Decline & Fall. The President lost control of his ministers; some of the followers he had enriched turned on him and the newspapers called his government a "tremendous scorpion." Frustrated and frenzied, but sure that he was still the choice of the blacks, Estime tried to alter the Constitution so that he could run for a second six-year term; to back him, 20,000 of his supporters rioted in the streets of Port-au-Prince. But the disorder was quelled, and presently the same junta that had deposed Lescot marched again on the same red carpet to Estime's office and sped him on his way to Manhattan (where he died last year, a lonely exile).

For Magloire, the moment of decision had come. The boy who had played in the ruins of Haiti's glory below the Citadel, who had ushered in one President and sent two on their travels, resolved to be President himself. He had the election law changed to allow direct vote of the people, staged a sure-fire campaign with festive bamboches with free rum, food and dancing. By 151,115 votes to 2,000 for his opponent, an obscure architect, the people voted him in.

Magloire took office—and took with him his conviction that 1) neither blacks nor mulattoes should dominate Haiti at the expense of the other group, and 2) he must avoid quick, flashy works (e.g., Estime's Exposition) and concentrate on long-haul technological advances.
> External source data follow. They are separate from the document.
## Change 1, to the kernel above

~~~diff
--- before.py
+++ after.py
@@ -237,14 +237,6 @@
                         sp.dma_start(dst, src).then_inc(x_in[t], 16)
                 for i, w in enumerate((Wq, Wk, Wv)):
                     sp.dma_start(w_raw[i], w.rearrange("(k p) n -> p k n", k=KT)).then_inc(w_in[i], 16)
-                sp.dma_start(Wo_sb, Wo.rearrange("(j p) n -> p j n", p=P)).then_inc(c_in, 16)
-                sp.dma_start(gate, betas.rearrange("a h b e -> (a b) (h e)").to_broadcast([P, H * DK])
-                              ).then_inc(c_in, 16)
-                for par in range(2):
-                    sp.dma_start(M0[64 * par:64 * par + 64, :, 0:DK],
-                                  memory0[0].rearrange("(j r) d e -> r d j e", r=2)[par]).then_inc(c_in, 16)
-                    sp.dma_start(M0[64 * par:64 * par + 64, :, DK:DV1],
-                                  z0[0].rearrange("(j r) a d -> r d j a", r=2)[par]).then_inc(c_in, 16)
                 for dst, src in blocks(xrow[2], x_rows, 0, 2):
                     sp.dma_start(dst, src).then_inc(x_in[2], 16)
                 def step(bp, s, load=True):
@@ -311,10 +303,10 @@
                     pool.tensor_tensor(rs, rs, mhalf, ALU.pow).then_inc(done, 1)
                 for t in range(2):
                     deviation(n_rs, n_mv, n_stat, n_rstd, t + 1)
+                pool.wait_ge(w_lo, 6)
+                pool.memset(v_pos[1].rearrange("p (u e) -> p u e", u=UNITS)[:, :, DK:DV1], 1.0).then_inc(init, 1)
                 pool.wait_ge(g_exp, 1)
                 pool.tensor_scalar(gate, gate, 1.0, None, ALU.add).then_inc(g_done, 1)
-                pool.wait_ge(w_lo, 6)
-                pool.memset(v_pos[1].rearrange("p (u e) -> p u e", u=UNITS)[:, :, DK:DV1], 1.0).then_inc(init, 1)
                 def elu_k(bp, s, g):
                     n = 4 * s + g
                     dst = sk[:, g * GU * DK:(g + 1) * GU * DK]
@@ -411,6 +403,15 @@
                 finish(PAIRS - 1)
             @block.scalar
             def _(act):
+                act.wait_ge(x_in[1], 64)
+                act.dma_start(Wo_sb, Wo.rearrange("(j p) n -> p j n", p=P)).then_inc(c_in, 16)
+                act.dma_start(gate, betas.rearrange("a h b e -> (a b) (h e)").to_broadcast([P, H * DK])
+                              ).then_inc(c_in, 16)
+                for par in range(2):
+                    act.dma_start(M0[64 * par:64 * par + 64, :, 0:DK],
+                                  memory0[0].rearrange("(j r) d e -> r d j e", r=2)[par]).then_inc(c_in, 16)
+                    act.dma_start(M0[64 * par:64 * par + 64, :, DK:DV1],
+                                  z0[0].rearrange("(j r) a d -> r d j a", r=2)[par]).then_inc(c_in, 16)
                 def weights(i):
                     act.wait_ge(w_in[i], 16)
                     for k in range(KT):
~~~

No Little Troubles. "Zafair nèg pas jamm piti" say the Haitians. "Negro troubles are never small." But before facing the troubles of his country upon taking office, Magloire counted his assets. The economy was stable at its simple, garden level; the currency was sound (and convertible) at five gourdes to a dollar. The culture, traditions and national vitality were so rich and varied that only overwhelming reasons could justify much social tinkering. And land reform, the crying need of most of Latin America and the Far East, had been a fact in Haiti for more than a century. Nevertheless, the central problem was land and agriculture, partly because the population was shooting up (at the present rate of growth, it will reach 6,300,000 by the year 2000). Magloire singled out more efficient food production as his No. 1 task.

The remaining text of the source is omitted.